Маргарита помолчала, собираясь с мыслями, и продолжила:
— Все, что рекомендовал нам Отец-Благодетель, мы должны выполнить, причем как можно точнее! Не важно, искренне он нам советовал или же с коварным расчетом, но мы должны вернуть его доверие, чтобы он опять поверил нам. Через полчаса мы покинем этот дом и больше в него не вернемся…
— Пока вы тут беседуете, — прервал ее Жафрэ, — я пойду соберу своих птичек.
И он торопливо вышел из гостиной.
— Поднимем всех преданных нам людей. Любимчик, ты согласен сегодня взяться за нож? — спросила Маргарита, пристально смотря в лицо Кадэ.
— Это моя работа, — ответила Адель, — вы останетесь мной довольны. Но кто заплатит закону?
Маргарита передернула плечами.
— Плевать нам на закон! — заявила она. — После нас хоть конец света. Или пятьдесят раз миллионеры — или бесславная гибель. Главный штаб разместится у меня, в моем тайном доме на правом берегу Сены, на улице Ларошфуко. Особняк мой будет пустовать, ваши квартиры тоже. Днем я нанесу визит герцогине и постараюсь понять из разговоров или взглядов, которому из своих сыновей она отдает предпочтение. Этого мы пощадим, он незаконнорожденный, а вот второго…

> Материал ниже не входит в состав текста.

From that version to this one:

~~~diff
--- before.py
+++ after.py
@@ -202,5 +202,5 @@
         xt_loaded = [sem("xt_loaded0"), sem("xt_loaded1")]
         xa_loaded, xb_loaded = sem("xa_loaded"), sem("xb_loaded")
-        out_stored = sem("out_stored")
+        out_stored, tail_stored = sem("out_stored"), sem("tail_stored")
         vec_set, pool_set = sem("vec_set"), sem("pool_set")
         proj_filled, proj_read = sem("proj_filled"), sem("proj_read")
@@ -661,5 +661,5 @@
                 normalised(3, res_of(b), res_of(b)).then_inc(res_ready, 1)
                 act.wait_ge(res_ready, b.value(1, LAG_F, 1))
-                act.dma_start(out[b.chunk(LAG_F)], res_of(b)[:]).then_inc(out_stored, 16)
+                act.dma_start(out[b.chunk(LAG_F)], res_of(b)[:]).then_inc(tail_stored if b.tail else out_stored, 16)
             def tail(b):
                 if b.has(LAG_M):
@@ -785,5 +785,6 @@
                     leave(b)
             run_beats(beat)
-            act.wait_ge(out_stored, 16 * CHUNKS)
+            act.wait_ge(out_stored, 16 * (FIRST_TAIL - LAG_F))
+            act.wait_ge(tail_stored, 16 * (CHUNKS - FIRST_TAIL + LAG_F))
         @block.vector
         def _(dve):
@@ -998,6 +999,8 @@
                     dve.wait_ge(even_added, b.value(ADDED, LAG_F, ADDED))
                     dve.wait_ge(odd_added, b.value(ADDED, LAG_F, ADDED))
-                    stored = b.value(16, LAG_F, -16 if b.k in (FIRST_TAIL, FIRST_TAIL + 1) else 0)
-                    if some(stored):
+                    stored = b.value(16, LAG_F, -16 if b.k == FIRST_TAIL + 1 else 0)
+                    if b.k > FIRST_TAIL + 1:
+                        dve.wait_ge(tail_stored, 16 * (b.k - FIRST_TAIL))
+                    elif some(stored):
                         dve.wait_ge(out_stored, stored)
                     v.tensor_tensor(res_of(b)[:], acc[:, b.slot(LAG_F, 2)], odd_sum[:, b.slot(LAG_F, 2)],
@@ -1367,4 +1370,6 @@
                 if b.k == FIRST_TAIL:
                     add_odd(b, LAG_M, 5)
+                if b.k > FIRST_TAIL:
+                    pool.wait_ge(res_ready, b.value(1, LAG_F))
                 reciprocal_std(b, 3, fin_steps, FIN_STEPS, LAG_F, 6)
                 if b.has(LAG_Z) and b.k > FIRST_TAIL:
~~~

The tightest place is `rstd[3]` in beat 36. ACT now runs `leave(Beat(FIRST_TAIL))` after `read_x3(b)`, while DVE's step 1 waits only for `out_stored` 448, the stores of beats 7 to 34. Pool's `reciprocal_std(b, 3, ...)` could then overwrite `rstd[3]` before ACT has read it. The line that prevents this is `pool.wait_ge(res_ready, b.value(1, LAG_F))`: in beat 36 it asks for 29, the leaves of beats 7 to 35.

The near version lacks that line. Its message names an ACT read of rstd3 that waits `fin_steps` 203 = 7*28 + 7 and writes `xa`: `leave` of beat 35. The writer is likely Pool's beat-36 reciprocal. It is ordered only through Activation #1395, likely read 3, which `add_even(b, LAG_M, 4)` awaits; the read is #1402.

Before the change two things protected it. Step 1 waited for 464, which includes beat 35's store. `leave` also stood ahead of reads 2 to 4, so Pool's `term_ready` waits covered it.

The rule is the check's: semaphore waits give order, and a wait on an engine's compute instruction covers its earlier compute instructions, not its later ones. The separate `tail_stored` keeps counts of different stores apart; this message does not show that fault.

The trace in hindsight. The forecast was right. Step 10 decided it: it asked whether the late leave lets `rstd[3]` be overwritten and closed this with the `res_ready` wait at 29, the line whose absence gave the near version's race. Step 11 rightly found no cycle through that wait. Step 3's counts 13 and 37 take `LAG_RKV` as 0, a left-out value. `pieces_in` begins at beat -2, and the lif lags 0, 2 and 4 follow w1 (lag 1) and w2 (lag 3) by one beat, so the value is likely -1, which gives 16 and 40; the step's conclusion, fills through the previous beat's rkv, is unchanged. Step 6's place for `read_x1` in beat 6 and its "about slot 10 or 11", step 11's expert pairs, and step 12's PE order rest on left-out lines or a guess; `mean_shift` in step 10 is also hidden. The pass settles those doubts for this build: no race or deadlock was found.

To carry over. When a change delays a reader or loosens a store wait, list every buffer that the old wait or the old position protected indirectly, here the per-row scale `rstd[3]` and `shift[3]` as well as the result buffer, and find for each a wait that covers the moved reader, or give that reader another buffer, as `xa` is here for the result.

— Ясно! — сказала Адель. — Что дальше?
— Затем мы как можно скорее покинем Париж, выполняя волю Отца-Благодетеля… Ему тут же обо всем сообщат, он следит за нами: Пистолет работает на него, — уверенным тоном произнесла Маргарита.
— А потом что? — спросила Адель.
— А потом будет вот что! Нынче вечером он уснет спокойно, зная, что мы направляемся к границе… но в полночь мы окружим его жилище, взломаем дверь и войдем в спальню, где он будет мирно почивать… — сообщила свой план Маргарита.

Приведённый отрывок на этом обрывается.